● BRIEF: Find how many lines in the material hold the word "expected", then state that number and nothing more.
--- DATASET EXCERPTS Enclosed Below ---
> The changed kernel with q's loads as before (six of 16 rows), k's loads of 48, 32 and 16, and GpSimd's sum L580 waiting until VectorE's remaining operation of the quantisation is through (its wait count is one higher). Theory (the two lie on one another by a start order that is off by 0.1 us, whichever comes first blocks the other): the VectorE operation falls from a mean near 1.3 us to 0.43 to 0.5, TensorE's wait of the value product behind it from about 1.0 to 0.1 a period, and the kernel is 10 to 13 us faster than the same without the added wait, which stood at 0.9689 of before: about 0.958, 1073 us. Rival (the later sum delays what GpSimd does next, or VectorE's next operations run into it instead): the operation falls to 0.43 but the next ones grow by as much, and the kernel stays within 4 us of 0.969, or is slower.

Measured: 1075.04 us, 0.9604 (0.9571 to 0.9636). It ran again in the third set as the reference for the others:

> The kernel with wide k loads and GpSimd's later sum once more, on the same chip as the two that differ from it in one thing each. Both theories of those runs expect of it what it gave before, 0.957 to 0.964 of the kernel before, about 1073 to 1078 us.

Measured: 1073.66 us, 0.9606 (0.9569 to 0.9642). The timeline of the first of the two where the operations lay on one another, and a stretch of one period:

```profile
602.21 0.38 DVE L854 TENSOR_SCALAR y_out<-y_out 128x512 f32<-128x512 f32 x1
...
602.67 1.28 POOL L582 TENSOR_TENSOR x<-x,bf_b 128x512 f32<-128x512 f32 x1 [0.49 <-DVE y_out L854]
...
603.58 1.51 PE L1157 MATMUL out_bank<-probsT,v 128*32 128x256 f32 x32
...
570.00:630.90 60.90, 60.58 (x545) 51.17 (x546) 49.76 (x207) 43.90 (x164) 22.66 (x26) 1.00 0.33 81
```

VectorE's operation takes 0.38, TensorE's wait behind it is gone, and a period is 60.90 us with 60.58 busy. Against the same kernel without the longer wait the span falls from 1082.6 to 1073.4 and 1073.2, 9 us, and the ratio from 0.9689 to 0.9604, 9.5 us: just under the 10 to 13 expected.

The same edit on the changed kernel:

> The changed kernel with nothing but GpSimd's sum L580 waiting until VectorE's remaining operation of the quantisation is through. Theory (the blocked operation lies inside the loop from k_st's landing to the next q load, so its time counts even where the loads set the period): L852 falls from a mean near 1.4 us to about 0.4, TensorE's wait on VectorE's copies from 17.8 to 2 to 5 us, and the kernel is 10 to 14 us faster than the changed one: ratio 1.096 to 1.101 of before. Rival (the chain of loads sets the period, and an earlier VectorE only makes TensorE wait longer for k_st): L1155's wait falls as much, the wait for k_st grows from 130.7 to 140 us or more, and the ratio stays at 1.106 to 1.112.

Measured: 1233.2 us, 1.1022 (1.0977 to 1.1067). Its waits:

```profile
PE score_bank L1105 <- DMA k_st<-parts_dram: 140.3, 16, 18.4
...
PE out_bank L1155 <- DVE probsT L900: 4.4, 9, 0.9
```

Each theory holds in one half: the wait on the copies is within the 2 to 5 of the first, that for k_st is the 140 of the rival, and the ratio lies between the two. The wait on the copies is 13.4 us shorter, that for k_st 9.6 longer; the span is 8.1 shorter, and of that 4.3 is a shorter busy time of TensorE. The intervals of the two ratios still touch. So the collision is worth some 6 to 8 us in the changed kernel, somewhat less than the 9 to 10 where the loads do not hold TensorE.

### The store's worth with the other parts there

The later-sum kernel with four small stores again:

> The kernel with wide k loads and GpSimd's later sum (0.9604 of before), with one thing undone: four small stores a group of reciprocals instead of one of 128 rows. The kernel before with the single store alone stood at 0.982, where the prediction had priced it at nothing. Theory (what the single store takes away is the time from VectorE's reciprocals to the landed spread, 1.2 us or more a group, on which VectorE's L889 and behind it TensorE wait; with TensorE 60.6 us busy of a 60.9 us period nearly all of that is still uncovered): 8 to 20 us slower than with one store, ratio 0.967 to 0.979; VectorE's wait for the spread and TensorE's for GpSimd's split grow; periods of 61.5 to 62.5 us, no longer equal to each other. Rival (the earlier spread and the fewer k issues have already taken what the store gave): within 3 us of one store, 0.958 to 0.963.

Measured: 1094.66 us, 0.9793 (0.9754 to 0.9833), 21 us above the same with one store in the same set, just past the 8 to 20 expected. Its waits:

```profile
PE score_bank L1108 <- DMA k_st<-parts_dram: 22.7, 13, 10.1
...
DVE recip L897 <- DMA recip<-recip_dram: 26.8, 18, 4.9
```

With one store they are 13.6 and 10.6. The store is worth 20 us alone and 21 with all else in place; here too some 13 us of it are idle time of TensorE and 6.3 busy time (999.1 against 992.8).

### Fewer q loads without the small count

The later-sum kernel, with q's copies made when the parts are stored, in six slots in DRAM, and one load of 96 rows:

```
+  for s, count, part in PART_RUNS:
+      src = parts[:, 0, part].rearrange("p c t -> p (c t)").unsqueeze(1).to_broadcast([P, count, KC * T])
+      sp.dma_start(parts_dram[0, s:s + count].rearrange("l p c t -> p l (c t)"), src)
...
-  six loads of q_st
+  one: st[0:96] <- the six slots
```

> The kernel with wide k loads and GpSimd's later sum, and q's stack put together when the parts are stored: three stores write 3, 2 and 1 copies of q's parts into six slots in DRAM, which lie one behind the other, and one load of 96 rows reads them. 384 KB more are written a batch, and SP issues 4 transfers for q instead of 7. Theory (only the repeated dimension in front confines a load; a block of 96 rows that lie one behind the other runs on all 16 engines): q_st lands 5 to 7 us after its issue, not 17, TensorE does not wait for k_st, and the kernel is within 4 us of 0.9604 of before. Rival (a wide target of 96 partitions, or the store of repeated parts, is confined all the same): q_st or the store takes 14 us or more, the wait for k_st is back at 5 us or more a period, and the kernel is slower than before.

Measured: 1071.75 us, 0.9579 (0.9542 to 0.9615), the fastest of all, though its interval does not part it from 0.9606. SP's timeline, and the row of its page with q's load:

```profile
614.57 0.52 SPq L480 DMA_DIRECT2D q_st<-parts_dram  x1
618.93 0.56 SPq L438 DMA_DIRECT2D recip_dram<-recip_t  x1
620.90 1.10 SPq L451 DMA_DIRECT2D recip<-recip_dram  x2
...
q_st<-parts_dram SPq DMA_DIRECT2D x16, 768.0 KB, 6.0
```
--- End of Enclosed DATASET EXCERPTS ---
● TASK RESPONSE: 2